If the sleeve has a tendency to change its angular position, for example during ground movements, the hard part 9 will act as a vertical stiffener which counteracts this tendency. The hard part will also effectively resist blowout of the ring under high internal pressures.

The ring is preferably made of rubber, the hard part being made of rubber with 75 - 80 Shore degrees, the soft part being made of rubber with 25 - 65 Shore degrees.

The invention is particularly applicable to joints between pipes and sleeves made of asbestos cement.

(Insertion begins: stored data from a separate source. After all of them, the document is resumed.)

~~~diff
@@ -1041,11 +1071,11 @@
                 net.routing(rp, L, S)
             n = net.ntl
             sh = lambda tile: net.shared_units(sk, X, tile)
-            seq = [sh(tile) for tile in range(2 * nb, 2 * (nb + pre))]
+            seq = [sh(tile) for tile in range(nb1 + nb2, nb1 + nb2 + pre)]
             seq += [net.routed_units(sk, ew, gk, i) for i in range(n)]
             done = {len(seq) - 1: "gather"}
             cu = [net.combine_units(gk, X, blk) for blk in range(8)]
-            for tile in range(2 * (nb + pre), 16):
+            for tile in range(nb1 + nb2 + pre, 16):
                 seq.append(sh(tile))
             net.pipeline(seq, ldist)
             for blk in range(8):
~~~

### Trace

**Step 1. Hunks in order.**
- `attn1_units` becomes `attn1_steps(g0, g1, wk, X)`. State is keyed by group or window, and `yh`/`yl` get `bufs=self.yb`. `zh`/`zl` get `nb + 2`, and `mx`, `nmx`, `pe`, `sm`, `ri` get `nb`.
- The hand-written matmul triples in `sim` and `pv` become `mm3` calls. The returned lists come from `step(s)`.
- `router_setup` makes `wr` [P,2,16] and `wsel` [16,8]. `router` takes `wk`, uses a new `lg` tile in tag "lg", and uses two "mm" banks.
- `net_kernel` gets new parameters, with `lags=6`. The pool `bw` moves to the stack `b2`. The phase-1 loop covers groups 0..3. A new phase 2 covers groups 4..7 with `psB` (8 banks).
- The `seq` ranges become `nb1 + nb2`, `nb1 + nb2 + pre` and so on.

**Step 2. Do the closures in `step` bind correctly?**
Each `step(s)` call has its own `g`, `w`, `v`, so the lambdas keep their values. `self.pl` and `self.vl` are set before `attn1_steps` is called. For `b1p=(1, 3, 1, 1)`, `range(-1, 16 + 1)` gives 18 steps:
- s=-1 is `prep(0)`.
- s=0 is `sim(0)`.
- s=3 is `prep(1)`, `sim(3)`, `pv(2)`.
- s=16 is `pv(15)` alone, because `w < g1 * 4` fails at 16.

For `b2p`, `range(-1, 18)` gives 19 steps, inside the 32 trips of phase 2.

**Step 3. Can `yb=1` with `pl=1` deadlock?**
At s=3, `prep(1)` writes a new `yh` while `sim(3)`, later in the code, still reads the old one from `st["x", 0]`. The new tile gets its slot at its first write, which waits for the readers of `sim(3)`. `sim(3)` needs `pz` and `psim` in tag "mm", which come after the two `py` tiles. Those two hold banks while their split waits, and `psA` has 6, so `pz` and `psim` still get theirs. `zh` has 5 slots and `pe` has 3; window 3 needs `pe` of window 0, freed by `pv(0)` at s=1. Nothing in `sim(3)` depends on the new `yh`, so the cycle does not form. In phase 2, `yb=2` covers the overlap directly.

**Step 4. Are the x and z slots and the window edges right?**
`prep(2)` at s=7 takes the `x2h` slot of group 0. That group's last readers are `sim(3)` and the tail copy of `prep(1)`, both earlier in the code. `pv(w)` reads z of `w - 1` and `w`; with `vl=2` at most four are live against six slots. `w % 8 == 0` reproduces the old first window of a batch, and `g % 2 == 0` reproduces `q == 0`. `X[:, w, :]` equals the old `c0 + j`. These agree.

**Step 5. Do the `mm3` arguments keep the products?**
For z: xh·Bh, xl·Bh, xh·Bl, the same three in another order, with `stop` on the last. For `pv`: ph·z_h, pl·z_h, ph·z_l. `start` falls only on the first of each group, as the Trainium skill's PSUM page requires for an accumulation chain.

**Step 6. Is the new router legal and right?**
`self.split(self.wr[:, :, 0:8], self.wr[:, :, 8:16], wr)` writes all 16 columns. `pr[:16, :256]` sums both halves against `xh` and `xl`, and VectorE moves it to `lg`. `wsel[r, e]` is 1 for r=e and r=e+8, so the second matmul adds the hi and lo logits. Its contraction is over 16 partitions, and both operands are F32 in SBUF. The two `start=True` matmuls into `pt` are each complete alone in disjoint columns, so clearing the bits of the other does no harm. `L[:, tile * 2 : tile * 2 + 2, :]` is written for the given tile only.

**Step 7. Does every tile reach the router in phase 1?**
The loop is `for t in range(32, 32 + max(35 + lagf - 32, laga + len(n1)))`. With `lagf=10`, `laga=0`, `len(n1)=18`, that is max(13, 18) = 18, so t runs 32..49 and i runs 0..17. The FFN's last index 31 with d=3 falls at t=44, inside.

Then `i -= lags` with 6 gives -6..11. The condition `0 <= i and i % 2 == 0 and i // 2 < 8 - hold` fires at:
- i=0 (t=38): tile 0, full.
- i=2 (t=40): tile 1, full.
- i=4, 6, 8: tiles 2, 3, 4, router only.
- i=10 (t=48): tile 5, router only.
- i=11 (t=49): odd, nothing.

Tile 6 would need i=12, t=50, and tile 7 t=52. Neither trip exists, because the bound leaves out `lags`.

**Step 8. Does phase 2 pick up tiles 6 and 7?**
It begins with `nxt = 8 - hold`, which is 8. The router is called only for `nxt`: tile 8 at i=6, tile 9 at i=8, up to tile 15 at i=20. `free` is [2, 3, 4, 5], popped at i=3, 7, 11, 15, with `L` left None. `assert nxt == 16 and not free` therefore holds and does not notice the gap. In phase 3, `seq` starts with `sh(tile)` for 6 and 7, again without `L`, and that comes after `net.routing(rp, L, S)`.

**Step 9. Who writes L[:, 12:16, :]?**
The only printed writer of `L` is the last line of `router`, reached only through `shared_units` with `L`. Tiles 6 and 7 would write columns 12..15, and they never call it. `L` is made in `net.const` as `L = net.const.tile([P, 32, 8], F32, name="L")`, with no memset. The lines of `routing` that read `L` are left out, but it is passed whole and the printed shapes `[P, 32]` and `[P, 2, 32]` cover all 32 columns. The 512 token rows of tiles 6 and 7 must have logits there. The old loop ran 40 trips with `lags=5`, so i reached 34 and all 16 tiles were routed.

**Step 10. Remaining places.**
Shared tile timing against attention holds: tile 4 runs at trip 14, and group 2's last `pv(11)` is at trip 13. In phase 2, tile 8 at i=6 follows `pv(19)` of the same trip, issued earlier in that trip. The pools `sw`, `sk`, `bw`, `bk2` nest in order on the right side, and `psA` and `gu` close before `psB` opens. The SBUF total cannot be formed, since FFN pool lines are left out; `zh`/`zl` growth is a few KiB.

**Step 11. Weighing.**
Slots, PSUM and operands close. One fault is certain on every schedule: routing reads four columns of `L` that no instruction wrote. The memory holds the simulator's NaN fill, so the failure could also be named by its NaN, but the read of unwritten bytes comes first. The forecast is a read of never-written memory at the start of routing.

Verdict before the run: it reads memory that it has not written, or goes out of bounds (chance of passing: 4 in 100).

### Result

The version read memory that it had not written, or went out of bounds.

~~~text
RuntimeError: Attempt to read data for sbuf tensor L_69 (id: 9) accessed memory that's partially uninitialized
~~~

These must be machined, and the simple shape of the groove will facilitate machining.

Claims (2)

1. Gasket ring for use with a socket joint for pipes of the kind where the socket part is designed with an annular groove, the bottom of which runs parallel to the axis of the pipe and which serves to accommodate the gasket ring, which gasket ring includes hard and soft parts, the soft part having such radial thickness that it is compressed in the finished joint, characterized in that the soft part (12) seen in longitudinal or axial section before the joint is assembled, has a radial side surface (13) which is connected to the hard part (9),> as well as a cylindrical side surface intended to come into contact with the bottom of the groove in the sleeve part and which merges into a longitudinally sectioned rectilinear side surface (15) which runs obliquely outwards in the direction of the hard part, and which terminates in the radial side surface ( 13) which is connected to the hard part (9), and that the hard part (9) is composed of an axially seen outer ring-shaped part (10) which has a wedge shape, as well as another radially seen outer ring-shaped flange part ( 11). 2. Device for a socket joint for pipes for use with a gasket as specified in claim 1, in particular for asbestos cement pipes, characterized in that the side wall (6) of the groove closest to the mouth of the socket part first runs radially or approximately radially from the bottom towards the axis and is then beveled (5) towards the socket part mouth, and that the opposite side wall (8) of the groove extends radially or approximately radially.